洞道深处传来铁器碰撞的“哐当”声,基兰推着辆木车走来,车辙在地上压出两道深痕。他赤裸着上身,古铜色的皮肤上淌着汗珠,肩上搭着块粗布巾,时不时擦把脸。车上码着的云纹铁泛着青灰光泽,最上面那块尤其大,表面的天然云纹像极了都柏林城堡的街巷地图。“塔顿你看!”他抹了把脸上的汗,露出两排白牙,“这上面有天然的云纹,像不像都柏林城堡的密道?你说当年先祖是不是就顺着这样的纹路藏典籍的?”
我接过那块铁,指尖抚过冰凉的纹路,果然见表面的纹路蜿蜒交错,真有几分城堡街巷的模样。三年前逃离故国时,我曾在城堡的密道里藏过一箱王室典籍,当时火把的光忽明忽暗,映着密道岩壁上的刻痕,与此刻掌中的云纹铁竟有几分神似。那时瓜达卢佩抱着襁褓中的约翰,站在密道口说:“记住回来的路。”她的声音发颤,却字字清晰,像钉在我心上的钉子,无论走多远都硌着,提醒我为何出发。

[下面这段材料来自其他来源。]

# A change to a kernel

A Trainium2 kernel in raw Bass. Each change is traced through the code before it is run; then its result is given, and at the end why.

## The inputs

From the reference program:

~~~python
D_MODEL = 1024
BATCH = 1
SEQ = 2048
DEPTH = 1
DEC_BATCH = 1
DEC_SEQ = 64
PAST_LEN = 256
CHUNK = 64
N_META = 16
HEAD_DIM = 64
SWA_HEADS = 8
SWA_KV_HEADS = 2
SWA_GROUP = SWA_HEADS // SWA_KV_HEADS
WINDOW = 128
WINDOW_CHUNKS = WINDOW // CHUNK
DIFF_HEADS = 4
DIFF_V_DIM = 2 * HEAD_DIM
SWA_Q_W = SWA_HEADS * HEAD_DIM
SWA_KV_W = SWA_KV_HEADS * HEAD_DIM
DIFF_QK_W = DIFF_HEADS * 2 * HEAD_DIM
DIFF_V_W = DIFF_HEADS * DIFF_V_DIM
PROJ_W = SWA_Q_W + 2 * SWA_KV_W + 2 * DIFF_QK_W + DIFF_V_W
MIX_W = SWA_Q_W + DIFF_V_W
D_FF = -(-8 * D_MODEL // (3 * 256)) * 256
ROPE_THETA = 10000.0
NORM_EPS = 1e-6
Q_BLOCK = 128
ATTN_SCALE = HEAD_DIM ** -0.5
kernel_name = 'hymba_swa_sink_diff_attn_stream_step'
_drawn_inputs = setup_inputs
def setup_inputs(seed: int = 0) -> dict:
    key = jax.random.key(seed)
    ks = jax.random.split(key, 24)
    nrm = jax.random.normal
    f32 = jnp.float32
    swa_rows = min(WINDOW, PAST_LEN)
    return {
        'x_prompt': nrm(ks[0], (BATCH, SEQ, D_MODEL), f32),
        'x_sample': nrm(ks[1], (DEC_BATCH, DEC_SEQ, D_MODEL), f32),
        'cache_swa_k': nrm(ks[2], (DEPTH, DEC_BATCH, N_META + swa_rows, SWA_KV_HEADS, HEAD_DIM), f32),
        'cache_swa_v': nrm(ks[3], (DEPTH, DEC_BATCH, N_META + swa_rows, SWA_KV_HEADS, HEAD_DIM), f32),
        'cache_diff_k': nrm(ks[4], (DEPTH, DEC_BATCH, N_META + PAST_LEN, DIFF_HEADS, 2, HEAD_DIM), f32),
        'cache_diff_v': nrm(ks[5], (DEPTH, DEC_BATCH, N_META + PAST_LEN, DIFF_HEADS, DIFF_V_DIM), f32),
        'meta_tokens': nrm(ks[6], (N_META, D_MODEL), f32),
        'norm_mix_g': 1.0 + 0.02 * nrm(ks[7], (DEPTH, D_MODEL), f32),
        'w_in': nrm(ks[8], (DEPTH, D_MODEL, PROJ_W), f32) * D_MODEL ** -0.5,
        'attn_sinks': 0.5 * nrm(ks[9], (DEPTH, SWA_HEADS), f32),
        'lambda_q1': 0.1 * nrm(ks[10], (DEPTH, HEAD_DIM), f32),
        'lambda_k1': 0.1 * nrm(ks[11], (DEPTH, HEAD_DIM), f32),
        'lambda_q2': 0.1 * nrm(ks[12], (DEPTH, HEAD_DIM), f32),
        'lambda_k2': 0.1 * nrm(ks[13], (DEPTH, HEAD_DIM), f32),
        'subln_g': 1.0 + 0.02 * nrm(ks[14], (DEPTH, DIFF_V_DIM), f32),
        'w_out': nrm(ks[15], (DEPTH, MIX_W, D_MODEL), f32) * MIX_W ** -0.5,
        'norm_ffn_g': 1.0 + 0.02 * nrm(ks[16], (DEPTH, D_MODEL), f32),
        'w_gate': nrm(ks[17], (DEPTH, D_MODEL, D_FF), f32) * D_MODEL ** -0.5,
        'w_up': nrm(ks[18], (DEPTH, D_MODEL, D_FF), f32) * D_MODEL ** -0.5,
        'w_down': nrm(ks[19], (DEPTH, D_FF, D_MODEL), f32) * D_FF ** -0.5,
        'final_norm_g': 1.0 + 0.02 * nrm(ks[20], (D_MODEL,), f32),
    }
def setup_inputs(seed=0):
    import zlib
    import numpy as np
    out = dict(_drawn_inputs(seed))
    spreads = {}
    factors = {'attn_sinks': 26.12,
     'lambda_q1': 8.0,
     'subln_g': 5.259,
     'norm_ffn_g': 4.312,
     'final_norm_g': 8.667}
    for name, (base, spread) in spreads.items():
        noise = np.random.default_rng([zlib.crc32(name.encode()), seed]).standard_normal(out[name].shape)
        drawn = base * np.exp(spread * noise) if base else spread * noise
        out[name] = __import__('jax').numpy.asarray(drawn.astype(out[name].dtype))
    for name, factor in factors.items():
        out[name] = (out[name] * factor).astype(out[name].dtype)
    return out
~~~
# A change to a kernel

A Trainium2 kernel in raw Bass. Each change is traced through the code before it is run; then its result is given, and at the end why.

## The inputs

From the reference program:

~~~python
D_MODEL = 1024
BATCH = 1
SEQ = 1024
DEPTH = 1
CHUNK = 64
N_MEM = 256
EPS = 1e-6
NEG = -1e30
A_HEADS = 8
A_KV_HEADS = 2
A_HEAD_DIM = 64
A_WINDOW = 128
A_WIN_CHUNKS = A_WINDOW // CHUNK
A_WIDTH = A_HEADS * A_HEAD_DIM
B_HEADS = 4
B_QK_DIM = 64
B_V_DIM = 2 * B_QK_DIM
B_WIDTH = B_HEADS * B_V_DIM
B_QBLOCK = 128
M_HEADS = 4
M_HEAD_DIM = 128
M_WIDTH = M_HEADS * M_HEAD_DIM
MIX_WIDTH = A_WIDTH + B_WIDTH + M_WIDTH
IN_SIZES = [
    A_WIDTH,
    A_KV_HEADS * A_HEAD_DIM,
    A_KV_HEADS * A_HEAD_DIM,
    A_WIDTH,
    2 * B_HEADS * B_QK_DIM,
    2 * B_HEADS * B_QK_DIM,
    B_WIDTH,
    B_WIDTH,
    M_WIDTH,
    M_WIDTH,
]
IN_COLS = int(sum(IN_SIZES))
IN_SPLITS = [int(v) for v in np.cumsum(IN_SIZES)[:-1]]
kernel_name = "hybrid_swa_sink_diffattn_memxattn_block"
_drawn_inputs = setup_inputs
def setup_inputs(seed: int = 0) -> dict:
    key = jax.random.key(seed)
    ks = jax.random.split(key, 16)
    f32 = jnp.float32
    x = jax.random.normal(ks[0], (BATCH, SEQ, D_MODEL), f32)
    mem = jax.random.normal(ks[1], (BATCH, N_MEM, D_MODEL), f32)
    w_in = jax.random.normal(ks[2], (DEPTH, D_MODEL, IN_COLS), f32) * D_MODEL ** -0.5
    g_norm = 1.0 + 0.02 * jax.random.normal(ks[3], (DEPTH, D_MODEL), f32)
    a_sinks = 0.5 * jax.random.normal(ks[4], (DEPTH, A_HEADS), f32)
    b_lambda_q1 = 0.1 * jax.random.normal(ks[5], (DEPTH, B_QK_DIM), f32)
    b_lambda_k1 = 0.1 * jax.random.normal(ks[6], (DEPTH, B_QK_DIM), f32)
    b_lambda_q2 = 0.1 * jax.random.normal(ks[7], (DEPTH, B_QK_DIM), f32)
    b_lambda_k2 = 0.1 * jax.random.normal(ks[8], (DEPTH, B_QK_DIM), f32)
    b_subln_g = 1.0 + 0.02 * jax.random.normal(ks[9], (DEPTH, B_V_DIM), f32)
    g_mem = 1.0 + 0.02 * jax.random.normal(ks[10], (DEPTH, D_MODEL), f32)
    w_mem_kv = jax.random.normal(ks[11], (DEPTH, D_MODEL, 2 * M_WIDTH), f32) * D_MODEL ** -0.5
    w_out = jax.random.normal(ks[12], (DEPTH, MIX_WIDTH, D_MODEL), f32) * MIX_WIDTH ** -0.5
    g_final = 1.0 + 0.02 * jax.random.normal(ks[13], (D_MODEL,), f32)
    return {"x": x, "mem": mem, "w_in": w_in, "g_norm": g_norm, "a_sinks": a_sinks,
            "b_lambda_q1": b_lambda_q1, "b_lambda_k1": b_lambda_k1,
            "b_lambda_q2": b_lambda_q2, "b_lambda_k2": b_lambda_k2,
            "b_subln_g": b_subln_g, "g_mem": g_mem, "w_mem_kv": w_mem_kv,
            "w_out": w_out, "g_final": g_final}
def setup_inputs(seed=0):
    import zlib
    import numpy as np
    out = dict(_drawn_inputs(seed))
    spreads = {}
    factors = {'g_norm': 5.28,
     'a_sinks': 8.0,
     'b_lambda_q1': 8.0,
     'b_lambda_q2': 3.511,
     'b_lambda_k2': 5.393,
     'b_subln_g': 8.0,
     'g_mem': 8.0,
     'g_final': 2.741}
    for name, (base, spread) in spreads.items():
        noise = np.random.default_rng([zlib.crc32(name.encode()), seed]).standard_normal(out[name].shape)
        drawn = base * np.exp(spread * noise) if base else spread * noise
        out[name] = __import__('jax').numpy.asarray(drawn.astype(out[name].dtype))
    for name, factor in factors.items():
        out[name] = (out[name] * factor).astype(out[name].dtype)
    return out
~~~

“先把铁料卸到熔炉边。”我把铁递给科林,她的指尖在云纹上轻轻按了按,像是在确认什么,掌心的温度透过铁器传来,带着让人踏实的力量。“今天要铸二十把短剑,杰克师傅说镇上的猎户愿意加入我们,得让他们有称手的家伙。昨天去勘察的人说,他们的弓箭虽然厉害,但近身时总缺把像样的短剑,上次跟黑风寨的人拼杀,好几个猎户都因为手里的家伙太脆,断了刃。”

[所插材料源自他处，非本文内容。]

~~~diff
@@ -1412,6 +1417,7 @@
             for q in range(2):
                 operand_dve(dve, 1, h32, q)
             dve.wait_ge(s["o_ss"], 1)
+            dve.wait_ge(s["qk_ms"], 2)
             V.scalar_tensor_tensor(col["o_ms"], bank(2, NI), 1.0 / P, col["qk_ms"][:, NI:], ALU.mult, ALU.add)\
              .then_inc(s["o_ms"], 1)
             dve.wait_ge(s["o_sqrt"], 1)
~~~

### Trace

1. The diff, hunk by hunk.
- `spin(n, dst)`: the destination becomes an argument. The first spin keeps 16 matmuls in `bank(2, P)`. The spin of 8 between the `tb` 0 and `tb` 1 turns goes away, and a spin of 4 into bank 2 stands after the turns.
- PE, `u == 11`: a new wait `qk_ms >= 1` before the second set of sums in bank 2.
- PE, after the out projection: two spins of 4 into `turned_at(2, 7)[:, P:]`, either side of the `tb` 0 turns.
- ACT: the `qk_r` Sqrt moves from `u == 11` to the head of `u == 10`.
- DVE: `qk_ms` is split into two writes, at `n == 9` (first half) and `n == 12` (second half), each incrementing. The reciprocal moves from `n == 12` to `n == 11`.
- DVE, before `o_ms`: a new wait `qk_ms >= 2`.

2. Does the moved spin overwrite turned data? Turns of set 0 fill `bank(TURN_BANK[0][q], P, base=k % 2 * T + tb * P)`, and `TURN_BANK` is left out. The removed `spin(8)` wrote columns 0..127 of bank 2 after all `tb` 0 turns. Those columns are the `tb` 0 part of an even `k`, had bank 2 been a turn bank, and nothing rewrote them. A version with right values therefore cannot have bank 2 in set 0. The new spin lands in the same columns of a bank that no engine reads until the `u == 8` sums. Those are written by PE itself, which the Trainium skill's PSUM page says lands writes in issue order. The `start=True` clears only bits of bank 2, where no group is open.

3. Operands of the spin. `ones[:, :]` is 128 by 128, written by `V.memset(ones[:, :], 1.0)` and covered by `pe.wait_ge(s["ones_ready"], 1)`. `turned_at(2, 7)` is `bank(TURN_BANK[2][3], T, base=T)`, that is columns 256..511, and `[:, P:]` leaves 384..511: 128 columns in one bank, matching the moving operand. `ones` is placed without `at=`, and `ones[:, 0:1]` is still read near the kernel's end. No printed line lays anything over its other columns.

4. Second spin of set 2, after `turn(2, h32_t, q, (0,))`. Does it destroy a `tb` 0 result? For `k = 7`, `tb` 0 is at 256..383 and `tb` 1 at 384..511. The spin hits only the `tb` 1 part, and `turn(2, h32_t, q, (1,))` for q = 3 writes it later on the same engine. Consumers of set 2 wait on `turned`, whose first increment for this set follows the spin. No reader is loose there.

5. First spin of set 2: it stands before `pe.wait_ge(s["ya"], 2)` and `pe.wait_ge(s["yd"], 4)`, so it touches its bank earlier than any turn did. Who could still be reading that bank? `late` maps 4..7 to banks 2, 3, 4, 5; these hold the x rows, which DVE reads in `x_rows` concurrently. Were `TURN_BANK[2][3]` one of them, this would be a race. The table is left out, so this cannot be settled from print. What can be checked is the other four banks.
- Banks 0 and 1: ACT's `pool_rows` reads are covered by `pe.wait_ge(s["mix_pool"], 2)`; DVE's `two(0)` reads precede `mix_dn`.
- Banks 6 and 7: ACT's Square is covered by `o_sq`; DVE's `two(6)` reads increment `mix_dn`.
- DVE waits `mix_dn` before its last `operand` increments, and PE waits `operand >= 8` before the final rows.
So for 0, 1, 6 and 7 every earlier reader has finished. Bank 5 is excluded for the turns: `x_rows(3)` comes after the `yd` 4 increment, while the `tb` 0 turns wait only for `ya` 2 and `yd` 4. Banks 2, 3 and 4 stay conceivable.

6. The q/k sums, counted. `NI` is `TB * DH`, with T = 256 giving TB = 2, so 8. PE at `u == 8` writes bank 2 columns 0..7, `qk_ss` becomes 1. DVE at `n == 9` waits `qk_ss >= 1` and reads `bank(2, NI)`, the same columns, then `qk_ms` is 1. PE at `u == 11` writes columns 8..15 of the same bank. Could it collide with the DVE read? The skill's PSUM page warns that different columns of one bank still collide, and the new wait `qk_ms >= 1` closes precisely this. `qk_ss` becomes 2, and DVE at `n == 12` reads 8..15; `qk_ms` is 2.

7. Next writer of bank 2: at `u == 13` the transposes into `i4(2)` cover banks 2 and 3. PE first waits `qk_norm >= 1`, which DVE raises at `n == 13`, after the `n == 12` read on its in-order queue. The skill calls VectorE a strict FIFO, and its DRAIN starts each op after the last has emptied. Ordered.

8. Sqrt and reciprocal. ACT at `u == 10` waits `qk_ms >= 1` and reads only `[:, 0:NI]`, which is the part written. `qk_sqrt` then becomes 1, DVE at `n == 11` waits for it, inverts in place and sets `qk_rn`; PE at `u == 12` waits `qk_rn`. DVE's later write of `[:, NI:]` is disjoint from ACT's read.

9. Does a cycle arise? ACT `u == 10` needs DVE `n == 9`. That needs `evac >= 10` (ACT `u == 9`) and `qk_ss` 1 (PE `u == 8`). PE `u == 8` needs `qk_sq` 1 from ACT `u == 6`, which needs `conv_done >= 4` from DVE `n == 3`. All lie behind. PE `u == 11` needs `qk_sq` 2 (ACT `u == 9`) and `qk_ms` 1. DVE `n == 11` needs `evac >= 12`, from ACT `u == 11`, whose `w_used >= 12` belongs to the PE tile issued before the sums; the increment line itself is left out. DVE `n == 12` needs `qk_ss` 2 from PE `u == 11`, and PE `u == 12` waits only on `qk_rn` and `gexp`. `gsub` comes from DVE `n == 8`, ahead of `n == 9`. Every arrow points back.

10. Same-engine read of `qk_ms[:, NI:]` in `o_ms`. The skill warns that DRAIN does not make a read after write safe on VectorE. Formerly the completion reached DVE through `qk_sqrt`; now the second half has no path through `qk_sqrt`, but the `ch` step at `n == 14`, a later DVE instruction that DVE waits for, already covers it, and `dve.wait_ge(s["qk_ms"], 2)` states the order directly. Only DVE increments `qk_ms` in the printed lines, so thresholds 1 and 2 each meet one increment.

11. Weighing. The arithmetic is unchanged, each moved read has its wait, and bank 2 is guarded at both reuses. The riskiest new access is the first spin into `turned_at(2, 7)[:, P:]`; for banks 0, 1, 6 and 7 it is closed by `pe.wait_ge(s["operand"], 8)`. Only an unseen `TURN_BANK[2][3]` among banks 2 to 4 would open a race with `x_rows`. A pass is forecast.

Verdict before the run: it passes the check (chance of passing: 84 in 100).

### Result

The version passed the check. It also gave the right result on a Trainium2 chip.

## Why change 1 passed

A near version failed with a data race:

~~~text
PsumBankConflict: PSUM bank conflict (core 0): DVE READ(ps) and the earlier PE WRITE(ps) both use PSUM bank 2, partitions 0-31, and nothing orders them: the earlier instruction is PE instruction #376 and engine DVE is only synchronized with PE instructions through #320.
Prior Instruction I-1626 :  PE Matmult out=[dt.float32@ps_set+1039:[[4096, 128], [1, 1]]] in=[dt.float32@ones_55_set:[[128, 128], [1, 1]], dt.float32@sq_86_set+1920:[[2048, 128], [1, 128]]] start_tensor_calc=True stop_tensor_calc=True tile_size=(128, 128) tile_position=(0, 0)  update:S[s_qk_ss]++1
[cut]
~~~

武库的主厅比昨日更亮堂了。莉齐昨天带着几个姑娘在岩壁上凿了十几个透光孔,晨光从孔里漏下来,在地上投出细碎的光斑,像撒了一地的碎银。这些光斑落在我们昨天砌的熔炉上,熔炉用河谷的青石砌成,炉膛里的木炭已经燃起来,火苗舔着炉壁,发出“噼啪”的轻响,像无数细小的掌声。科林正用黏土修补炉沿的缝隙,她的袖口沾着黑灰,却把黏土抹得匀匀实实,连最细小的裂缝都没放过。“杰克师傅说,熔炉的缝得堵严实,不然火会跑,”她忽然抬头,眼里映着跳动的火光,睫毛上还沾着点灰,“就像我们的秘密,得守紧了。要是被黑风寨的余党知道这儿有个武库,肯定会来抢。”